Dengan hati-hati, Goom menempelkan Shard-1 ke dinding batu. Seketika itu juga, batu itu mulai bergetar, lalu sebuah ruang tersembunyi terbuka. Di dalamnya, sarkofagus batu yang tampak kuno terungkap. Di dalamnya terbaring Shard-2, memancarkan aura yang lebih kuat dari yang mereka perkirakan.

Kaori menatap Shard-2 dengan rasa takjub yang dalam, namun cepat-cepat menutup matanya untuk menghindari memandangnya terlalu lama. "Goom... ini lebih dari sekadar kristal biasa. Rasanya seolah-olah... itu mengajak kita untuk lebih dekat."

Goom bergegas mengambil kristal itu, namun dia tidak bisa menahan dirinya untuk menatapnya. Sebuah gambar samar muncul dalam benaknya—makhluk raksasa berbentuk kubus mengambang di luar atmosfer Bumi, mengamati mereka. Sebuah suara samar, seperti bisikan dari jauh, terngiang di pikirannya.

"Masih kosong... tapi sebentar lagi, kami akan mengingat."

Kaori memandang Goom dengan tatapan cemas. "Apa itu? Siapa yang berbicara?"

Goom menggenggam kristal itu lebih erat, berusaha mengabaikan bisikan itu. "Tidak tahu. Tapi kita harus keluar sekarang. Kita tidak punya banyak waktu."

Permukaan Laut, Reruntuhan

Tim G.I.E.R.A. tiba terlambat, dan mereka hanya bisa berdiri di antara reruntuhan yang hancur, mengamati kehampaan yang tertinggal. Tidak ada jejak Kristal-2 yang mereka cari, hanya kehancuran. Sesuatu yang aneh ada di udara, seperti ada yang mengawasi mereka.

Dari kejauhan, di balik bayangan reruntuhan, seseorang berdiri dengan tenang. Seorang pria bertopeng, menggenggam pecahan Shard-2 yang telah ia curi. Wajahnya tertutup rapat, namun aura kehadirannya terasa kuat, penuh dengan niat yang tidak terungkapkan.

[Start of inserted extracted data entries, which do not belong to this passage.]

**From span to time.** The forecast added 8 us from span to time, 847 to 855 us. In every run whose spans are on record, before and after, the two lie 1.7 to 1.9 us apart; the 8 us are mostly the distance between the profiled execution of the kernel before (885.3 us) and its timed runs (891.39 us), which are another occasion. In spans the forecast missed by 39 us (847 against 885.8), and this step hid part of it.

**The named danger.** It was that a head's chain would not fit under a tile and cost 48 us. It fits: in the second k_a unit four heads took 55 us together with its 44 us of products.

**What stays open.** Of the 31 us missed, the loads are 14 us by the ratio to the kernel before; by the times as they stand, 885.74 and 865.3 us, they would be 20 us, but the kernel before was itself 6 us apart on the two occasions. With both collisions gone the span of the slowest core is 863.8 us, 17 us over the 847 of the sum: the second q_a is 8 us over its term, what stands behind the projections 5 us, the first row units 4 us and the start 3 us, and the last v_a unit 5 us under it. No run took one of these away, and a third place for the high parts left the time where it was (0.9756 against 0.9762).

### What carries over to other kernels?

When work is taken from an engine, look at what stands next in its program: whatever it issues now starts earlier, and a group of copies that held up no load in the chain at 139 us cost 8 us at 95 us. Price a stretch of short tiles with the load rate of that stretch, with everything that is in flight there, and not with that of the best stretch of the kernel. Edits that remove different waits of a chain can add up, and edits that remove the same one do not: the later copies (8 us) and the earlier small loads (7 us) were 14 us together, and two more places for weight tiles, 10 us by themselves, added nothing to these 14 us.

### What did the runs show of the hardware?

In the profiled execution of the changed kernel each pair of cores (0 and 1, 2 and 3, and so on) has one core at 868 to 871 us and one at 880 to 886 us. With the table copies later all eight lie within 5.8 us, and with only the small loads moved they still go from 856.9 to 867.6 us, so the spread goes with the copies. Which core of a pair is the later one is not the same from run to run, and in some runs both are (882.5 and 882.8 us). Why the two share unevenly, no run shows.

"Biarkan Goom berlari lebih dulu," katanya pelan, berbicara pada dirinya sendiri, namun kata-katanya juga mengandung makna yang dalam. "Dia akan membuka jalan. Kita tidak perlu terburu-buru. Waktunya akan datang."

Kapal Riset, Malam Hari

Di geladak kapal, Goom dan Kaori duduk bersama, angin malam yang dingin meniup rambut mereka, membawa suara ombak yang tenang. Namun dalam hati mereka, ada sesuatu yang bergolak, ketegangan yang semakin mencekam.

Kaori menatap laut yang luas, kemudian beralih memandang Goom dengan wajah yang penuh kekhawatiran. "Dua pecahan, dua penglihatan. Apa yang akan terjadi saat kita mengumpulkan semuanya? Apa yang akan kita hadapi setelah ini?"

Goom tidak segera menjawab, matanya tidak lepas dari Shard-2 yang bersinar samar. "Aku tidak tahu apa yang akan terjadi, Kaori. Tapi satu hal yang pasti... mereka bukan sekadar bagian dari masa lalu. Mereka adalah kunci dari sesuatu yang lebih besar. Sesuatu yang... bisa mengubah segalanya."

Dengan gerakan hati-hati, Goom mengaktifkan resonator baru yang mereka bawa. Kedua Shard itu mulai bersinar, dan perlahan, sebuah peta holografik muncul di udara, menunjukkan tiga titik baru yang menandai lokasi-lokasi yang harus mereka tuju.

"Ini baru awal," bisik Goom, matanya berbinar penuh tekad. "Ini adalah perjalanan yang tak bisa kita hindari."